What the task requires
Exactly the lines below from the one with "- Pool: an added" up to and including the one with "on every matmul." make up the answer, with nothing else added.
———
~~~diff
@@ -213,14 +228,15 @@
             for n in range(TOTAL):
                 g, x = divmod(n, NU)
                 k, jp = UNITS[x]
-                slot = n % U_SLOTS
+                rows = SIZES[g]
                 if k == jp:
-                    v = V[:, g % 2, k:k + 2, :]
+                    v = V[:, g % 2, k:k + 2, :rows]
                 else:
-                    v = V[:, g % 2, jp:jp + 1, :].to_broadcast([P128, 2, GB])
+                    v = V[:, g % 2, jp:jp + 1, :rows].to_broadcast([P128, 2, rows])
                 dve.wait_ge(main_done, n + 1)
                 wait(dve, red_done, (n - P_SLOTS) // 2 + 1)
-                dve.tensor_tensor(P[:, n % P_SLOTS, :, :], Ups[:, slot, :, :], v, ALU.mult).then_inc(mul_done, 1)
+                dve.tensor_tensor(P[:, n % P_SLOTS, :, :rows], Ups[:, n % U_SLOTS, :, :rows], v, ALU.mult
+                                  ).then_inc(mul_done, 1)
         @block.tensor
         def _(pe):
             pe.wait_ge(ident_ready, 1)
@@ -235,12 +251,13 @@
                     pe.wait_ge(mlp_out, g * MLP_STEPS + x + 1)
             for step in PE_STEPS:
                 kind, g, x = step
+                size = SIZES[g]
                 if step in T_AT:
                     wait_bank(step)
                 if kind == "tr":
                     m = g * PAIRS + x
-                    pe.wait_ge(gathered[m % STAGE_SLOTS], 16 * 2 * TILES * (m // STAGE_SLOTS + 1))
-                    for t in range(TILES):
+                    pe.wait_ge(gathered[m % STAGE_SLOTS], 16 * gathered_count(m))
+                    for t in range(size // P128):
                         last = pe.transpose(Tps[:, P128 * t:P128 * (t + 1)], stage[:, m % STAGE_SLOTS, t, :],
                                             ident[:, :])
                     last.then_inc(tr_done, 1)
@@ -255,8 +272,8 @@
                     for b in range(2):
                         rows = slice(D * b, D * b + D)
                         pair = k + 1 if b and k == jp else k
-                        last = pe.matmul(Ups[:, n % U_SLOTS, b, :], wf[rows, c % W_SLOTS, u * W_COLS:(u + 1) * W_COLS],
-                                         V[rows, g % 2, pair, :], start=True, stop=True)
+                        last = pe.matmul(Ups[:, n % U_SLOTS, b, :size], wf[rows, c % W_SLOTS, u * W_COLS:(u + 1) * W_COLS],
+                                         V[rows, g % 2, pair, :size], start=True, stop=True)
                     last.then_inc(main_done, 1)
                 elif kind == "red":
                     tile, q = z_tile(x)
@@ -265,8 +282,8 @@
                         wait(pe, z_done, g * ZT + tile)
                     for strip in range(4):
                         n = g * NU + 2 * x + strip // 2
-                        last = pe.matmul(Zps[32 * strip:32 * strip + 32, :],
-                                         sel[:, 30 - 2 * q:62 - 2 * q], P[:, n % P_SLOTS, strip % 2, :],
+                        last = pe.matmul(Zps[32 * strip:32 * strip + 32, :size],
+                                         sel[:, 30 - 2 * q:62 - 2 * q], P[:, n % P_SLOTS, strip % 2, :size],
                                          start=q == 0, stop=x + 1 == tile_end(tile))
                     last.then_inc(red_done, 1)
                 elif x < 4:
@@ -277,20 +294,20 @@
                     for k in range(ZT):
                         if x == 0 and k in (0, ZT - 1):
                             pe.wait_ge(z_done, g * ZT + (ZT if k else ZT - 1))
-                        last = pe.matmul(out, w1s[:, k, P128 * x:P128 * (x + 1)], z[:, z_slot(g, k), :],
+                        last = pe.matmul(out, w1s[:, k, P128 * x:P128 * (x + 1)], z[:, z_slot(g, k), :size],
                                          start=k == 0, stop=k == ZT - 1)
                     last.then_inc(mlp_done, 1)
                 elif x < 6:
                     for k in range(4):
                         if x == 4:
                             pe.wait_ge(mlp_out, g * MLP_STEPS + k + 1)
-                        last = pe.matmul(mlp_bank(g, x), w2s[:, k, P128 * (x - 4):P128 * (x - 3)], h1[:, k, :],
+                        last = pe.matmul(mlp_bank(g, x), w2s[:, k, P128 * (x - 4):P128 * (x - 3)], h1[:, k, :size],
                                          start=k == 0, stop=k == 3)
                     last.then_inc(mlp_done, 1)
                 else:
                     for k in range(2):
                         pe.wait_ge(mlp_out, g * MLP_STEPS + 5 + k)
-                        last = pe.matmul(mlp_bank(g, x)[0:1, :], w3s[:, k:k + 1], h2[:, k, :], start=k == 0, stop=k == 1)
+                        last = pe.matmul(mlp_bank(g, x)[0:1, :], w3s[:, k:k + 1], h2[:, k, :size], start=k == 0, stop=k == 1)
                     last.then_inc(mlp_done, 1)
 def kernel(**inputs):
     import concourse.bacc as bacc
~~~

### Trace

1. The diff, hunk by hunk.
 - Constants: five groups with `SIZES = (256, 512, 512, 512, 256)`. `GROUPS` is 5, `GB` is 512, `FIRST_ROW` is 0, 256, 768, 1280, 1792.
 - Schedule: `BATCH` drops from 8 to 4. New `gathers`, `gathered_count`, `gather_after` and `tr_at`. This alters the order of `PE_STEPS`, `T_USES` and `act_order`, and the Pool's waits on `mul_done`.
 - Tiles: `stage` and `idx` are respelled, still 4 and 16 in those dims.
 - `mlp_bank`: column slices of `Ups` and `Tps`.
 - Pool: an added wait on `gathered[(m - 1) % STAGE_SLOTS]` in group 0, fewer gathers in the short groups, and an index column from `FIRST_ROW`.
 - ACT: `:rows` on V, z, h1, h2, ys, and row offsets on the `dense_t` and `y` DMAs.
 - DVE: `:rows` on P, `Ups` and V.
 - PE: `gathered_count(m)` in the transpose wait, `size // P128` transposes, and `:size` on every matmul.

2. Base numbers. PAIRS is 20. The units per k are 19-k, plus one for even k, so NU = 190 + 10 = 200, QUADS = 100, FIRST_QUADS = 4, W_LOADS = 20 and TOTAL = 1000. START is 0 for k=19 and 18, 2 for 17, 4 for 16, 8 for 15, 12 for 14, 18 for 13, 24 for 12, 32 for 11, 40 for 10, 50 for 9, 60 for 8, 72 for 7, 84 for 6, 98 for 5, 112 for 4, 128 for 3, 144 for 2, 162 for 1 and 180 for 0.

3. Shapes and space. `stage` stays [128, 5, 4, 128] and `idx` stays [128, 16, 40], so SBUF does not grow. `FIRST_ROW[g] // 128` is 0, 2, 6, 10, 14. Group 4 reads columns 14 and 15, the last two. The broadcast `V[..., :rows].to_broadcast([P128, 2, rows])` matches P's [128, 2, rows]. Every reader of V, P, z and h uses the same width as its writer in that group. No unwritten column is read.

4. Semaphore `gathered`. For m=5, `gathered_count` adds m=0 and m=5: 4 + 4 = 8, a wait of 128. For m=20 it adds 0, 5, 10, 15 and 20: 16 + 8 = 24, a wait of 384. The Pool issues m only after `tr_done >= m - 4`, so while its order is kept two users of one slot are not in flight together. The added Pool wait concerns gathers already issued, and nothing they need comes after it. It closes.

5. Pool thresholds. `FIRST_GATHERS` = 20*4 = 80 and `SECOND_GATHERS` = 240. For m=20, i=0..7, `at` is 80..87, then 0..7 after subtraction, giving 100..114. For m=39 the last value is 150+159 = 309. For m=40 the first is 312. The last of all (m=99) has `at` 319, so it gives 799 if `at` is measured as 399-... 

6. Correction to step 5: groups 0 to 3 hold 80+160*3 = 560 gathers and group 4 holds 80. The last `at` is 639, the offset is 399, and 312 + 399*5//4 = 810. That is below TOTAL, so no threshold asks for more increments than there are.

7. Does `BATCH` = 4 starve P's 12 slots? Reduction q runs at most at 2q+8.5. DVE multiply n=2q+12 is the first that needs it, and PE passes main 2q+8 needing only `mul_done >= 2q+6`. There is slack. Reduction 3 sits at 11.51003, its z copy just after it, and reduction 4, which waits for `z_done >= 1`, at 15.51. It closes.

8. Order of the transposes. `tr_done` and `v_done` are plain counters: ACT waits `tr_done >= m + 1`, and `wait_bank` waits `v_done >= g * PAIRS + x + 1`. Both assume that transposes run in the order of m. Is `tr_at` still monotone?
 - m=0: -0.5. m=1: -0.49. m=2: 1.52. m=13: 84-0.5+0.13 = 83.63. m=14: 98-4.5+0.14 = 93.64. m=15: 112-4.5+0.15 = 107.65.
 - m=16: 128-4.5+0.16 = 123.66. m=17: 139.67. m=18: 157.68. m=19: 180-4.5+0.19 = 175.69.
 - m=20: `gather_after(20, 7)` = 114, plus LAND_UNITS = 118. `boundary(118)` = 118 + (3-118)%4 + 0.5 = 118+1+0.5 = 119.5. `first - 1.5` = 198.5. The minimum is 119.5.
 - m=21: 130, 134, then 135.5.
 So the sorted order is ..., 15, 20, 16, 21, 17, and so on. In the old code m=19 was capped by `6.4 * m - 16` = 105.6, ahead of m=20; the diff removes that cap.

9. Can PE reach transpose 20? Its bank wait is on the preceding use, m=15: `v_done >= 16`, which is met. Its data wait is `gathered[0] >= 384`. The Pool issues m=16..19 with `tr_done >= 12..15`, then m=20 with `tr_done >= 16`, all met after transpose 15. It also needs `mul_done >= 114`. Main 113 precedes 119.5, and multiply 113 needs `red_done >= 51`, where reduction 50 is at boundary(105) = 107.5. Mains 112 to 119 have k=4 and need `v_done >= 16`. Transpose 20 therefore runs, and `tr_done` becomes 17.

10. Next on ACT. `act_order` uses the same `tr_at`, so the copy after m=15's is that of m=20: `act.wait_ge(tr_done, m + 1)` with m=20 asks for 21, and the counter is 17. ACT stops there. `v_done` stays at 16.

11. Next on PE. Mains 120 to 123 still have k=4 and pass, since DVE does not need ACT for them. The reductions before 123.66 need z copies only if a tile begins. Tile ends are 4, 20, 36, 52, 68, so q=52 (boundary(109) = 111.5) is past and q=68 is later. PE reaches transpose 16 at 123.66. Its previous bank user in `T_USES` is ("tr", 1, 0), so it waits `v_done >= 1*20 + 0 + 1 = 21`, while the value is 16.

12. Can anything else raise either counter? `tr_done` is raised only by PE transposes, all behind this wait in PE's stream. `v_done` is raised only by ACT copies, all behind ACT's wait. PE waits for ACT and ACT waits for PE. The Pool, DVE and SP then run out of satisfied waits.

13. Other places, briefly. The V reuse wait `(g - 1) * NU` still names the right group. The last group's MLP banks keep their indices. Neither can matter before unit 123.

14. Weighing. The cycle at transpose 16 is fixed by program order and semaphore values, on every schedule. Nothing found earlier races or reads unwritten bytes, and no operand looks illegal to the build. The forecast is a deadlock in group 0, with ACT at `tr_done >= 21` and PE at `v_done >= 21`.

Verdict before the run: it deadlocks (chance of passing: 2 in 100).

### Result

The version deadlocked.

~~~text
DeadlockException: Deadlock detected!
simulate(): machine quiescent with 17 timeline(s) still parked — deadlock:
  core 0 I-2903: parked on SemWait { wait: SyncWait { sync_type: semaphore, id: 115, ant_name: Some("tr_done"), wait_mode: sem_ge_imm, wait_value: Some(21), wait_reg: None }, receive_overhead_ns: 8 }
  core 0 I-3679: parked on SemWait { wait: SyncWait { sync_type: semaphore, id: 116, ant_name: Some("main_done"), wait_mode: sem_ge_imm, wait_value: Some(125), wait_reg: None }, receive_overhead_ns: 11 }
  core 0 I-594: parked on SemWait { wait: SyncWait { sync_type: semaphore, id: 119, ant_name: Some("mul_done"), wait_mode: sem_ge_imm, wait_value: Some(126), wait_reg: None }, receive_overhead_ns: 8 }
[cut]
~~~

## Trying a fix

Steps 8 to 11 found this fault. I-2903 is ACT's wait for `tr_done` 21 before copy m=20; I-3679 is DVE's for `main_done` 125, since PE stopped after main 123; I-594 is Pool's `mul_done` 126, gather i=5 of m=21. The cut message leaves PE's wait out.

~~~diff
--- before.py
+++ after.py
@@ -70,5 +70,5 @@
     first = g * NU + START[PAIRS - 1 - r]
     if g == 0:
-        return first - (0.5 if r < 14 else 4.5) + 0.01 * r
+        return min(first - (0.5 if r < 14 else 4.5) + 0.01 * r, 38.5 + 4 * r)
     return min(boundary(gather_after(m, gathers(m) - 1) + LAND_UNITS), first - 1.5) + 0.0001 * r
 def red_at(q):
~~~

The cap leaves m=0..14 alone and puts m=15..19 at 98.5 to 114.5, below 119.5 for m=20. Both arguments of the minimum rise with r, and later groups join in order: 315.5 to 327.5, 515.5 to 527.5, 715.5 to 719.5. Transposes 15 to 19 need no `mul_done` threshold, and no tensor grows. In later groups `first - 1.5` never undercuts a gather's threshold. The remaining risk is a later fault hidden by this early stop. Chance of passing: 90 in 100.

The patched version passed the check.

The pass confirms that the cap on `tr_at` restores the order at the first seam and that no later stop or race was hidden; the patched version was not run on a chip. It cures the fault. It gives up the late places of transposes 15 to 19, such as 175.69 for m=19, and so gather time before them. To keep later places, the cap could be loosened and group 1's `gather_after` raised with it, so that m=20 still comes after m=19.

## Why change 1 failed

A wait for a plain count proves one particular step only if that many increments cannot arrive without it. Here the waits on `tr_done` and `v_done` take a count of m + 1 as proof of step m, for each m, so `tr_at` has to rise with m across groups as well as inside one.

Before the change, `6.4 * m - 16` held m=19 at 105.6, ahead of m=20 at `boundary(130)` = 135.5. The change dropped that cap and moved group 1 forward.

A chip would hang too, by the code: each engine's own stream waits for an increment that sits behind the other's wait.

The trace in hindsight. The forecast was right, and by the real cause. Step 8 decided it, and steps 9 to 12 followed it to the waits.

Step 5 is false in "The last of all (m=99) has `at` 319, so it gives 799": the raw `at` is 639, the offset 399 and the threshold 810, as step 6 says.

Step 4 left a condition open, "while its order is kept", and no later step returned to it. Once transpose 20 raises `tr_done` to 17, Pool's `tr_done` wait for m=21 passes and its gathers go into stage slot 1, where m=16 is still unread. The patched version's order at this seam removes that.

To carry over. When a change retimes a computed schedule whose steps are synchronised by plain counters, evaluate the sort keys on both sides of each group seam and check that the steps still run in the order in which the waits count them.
———
Solution to the problem
 - Pool: an added wait on `gathered[(m - 1) % STAGE_SLOTS]` in group 0, fewer gathers in the short groups, and an index column from `FIRST_ROW`.
 - ACT: `:rows` on V, z, h1, h2, ys, and row offsets on the `dense_t` and `y` DMAs.
 - DVE: `:rows` on P, `Ups` and V.
 - PE: `gathered_count(m)` in the transpose wait, `size // P128` transposes, and `:size` on every matmul.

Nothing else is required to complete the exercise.